■ Prompt
Starting with the line containing "Parts of the" and going on through the line containing "- Turn 7: Last", return the lines of the data below exactly, and only those.

[Collected data entries]

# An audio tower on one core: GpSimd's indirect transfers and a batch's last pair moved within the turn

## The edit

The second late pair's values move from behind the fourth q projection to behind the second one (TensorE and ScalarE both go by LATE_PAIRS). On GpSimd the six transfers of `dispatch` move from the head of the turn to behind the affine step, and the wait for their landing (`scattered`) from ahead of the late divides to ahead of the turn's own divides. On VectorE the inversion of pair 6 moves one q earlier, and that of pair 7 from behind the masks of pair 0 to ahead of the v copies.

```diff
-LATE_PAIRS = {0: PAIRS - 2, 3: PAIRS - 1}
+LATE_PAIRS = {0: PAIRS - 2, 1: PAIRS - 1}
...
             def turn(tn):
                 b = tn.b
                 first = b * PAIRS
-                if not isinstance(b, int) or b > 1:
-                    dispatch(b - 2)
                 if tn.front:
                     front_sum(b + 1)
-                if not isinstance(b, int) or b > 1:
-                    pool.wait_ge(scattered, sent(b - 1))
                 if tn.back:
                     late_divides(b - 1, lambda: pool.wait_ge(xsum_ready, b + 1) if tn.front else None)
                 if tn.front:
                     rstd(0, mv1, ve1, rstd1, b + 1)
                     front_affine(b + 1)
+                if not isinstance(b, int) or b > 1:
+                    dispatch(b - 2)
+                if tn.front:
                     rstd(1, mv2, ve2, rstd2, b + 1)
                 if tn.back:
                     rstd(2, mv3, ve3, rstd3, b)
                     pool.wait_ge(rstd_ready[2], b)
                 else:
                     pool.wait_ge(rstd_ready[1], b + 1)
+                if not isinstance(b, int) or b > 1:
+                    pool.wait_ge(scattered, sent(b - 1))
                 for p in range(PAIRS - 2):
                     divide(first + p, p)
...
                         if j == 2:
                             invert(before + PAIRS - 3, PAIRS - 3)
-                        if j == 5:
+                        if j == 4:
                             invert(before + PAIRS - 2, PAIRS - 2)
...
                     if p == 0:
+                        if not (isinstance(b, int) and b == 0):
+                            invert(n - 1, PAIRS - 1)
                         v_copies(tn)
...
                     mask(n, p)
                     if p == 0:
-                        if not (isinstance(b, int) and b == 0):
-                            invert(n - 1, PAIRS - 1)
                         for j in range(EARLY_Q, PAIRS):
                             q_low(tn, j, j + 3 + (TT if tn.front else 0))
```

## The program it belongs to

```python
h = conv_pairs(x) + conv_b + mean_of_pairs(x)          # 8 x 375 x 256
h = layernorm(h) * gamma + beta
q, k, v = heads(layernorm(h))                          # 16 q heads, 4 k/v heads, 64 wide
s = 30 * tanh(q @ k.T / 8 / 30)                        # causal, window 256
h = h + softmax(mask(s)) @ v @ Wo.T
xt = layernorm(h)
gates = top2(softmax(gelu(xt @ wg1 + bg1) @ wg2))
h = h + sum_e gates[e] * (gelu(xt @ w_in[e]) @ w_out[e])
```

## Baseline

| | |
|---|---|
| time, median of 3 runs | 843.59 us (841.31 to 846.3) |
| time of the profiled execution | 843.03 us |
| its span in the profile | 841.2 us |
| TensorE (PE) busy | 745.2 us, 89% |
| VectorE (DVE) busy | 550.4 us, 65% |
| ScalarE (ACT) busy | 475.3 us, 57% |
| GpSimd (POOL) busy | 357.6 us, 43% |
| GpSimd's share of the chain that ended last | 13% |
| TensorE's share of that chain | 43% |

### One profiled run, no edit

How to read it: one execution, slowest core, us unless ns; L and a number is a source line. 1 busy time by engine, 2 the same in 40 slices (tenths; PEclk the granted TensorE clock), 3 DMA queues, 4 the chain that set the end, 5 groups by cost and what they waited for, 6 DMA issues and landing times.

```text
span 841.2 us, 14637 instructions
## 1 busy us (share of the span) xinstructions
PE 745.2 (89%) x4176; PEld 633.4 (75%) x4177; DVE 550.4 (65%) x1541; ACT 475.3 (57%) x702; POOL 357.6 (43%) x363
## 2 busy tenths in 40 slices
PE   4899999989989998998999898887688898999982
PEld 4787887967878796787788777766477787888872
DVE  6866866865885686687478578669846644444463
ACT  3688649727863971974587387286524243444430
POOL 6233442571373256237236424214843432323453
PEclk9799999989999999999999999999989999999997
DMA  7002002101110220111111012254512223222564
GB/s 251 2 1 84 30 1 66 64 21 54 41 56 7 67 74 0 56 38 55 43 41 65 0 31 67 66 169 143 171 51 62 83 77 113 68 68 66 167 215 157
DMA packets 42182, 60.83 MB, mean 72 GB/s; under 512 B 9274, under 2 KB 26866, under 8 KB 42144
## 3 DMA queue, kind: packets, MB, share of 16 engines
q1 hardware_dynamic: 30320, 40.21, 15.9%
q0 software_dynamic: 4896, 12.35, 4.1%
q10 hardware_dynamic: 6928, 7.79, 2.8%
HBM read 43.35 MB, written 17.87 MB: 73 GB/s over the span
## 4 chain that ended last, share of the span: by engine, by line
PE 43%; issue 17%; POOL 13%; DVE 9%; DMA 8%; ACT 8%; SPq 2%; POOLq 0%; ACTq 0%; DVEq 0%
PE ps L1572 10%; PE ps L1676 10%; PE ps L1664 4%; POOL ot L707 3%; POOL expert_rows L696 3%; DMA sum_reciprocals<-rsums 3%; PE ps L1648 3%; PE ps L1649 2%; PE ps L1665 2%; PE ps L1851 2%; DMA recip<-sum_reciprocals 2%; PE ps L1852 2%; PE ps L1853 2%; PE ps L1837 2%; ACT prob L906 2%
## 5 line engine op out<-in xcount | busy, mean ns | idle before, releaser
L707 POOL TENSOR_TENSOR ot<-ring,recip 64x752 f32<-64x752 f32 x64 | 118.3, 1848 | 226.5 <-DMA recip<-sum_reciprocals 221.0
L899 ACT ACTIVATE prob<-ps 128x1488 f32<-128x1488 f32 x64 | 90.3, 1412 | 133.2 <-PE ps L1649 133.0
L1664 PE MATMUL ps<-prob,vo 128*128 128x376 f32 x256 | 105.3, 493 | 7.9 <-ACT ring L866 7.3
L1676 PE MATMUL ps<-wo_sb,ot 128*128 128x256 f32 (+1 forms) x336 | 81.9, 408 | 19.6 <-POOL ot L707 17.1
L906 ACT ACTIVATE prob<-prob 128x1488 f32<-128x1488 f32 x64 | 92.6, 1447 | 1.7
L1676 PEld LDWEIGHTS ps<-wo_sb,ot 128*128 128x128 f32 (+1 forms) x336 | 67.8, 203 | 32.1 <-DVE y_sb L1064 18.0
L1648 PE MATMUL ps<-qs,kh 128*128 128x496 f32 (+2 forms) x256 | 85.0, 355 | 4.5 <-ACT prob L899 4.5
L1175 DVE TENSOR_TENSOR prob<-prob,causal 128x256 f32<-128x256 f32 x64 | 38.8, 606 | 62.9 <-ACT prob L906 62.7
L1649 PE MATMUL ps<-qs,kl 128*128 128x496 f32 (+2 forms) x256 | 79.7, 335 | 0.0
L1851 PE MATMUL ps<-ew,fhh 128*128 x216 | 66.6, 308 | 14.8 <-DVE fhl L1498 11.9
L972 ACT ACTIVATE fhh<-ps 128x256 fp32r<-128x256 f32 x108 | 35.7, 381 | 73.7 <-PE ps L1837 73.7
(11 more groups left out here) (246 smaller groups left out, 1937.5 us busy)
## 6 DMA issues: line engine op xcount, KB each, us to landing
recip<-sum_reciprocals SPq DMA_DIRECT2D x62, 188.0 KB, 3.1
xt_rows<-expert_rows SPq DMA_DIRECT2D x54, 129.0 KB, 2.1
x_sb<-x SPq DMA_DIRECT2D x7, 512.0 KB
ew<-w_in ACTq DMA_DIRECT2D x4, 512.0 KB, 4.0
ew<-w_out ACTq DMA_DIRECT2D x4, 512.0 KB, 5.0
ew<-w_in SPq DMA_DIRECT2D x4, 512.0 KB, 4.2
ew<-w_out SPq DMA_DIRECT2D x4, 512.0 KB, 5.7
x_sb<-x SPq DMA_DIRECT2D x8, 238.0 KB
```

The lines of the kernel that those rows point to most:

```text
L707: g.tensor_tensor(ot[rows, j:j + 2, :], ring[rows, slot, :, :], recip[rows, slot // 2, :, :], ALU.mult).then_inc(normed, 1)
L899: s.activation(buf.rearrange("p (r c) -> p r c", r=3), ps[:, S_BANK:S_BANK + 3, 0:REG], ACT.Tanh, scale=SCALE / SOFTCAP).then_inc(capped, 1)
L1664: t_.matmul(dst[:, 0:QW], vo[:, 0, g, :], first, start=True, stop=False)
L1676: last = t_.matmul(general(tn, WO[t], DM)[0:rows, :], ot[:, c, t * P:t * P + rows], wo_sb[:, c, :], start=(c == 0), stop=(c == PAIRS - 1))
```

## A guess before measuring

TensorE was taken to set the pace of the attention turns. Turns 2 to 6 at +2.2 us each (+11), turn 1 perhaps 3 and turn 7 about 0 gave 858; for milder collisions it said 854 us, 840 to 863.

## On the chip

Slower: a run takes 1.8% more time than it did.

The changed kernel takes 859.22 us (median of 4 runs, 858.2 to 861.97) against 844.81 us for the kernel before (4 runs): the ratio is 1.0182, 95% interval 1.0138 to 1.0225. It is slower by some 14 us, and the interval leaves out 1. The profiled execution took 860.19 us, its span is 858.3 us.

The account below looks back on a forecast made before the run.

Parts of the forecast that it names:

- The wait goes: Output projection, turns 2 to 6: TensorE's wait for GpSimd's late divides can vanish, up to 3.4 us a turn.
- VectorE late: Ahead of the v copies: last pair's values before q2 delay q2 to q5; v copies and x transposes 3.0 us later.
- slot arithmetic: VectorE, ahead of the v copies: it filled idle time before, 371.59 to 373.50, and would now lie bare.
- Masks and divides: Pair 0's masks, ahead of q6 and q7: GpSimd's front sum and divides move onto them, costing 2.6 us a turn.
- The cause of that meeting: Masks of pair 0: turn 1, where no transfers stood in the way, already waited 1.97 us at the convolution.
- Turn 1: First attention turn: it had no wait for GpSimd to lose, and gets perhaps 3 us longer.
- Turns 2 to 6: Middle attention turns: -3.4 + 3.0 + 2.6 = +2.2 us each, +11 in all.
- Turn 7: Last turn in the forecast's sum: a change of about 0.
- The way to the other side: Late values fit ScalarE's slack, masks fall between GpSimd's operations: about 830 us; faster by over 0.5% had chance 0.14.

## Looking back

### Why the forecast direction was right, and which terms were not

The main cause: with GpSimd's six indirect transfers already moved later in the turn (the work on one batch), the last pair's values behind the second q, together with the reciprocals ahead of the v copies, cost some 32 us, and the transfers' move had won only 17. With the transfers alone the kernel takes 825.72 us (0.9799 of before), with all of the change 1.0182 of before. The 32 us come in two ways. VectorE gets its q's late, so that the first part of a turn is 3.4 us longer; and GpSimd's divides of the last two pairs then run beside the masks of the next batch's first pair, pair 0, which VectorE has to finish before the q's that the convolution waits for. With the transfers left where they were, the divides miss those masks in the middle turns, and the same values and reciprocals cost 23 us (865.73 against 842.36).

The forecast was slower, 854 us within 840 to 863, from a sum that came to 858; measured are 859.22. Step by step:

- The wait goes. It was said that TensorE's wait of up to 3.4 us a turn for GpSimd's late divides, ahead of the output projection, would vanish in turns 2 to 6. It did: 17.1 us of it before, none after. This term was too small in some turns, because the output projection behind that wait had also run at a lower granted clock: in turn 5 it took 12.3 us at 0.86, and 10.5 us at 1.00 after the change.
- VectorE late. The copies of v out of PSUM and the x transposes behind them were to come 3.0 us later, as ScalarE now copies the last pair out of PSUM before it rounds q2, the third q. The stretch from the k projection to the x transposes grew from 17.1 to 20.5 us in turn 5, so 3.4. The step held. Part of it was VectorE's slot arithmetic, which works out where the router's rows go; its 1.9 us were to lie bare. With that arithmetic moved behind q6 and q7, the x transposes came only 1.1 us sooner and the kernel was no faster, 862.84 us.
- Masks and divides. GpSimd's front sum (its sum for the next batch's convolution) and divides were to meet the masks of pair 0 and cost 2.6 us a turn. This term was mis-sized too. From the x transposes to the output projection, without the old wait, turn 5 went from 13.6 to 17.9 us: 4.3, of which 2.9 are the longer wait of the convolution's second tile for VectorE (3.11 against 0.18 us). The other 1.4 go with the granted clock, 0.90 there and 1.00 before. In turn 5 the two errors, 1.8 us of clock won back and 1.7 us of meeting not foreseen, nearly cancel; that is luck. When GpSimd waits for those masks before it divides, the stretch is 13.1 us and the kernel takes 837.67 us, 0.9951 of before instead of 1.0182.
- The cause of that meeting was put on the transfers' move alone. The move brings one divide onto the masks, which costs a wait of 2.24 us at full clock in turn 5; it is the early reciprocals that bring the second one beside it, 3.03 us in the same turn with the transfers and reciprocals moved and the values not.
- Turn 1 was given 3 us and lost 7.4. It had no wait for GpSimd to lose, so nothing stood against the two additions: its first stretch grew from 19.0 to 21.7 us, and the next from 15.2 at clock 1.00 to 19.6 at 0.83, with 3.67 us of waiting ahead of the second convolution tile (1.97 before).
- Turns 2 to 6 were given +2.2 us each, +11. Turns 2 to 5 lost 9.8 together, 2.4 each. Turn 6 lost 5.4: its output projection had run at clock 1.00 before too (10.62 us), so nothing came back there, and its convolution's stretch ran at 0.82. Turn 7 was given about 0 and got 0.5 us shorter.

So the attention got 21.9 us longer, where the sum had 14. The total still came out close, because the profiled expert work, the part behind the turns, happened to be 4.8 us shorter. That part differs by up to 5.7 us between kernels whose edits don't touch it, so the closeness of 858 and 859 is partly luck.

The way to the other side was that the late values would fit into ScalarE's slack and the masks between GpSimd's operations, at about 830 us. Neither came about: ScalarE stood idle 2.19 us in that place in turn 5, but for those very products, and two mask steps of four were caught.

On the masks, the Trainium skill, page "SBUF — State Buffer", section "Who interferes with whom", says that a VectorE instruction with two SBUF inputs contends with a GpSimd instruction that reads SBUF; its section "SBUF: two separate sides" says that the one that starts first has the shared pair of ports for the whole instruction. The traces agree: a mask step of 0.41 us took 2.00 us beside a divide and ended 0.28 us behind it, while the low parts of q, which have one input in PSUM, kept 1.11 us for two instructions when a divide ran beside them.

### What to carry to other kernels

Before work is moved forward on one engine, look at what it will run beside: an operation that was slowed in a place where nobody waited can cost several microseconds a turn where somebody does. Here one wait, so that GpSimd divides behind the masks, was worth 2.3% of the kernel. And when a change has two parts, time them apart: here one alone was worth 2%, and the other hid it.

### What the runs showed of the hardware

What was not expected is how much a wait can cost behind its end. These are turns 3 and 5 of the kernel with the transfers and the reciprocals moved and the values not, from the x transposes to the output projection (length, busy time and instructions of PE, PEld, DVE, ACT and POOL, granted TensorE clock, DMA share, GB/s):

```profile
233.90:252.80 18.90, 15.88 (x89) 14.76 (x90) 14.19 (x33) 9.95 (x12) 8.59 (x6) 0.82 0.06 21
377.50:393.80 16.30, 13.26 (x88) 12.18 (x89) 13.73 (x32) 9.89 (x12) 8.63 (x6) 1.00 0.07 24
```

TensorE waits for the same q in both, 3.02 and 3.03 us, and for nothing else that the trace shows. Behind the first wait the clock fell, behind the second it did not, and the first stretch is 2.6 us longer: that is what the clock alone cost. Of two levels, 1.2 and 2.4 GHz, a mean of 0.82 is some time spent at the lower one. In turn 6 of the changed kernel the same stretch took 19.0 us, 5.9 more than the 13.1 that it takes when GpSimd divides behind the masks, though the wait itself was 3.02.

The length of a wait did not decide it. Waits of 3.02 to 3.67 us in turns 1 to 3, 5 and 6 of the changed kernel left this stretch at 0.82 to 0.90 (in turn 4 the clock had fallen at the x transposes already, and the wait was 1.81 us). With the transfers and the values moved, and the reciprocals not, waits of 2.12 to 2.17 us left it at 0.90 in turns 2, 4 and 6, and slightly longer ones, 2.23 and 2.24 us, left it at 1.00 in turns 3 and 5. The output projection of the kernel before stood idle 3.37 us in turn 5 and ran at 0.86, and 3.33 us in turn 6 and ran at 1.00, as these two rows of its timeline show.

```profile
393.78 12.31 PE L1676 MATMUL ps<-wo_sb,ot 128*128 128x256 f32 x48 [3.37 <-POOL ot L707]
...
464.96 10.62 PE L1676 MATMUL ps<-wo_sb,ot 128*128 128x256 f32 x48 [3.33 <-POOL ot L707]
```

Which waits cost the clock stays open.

■ Output for this task
Parts of the forecast that it names:

- The wait goes: Output projection, turns 2 to 6: TensorE's wait for GpSimd's late divides can vanish, up to 3.4 us a turn.
- VectorE late: Ahead of the v copies: last pair's values before q2 delay q2 to q5; v copies and x transposes 3.0 us later.
- slot arithmetic: VectorE, ahead of the v copies: it filled idle time before, 371.59 to 373.50, and would now lie bare.
- Masks and divides: Pair 0's masks, ahead of q6 and q7: GpSimd's front sum and divides move onto them, costing 2.6 us a turn.
- The cause of that meeting: Masks of pair 0: turn 1, where no transfers stood in the way, already waited 1.97 us at the convolution.
- Turn 1: First attention turn: it had no wait for GpSimd to lose, and gets perhaps 3 us longer.
- Turns 2 to 6: Middle attention turns: -3.4 + 3.0 + 2.6 = +2.2 us each, +11 in all.
- Turn 7: Last turn in the forecast's sum: a change of about 0.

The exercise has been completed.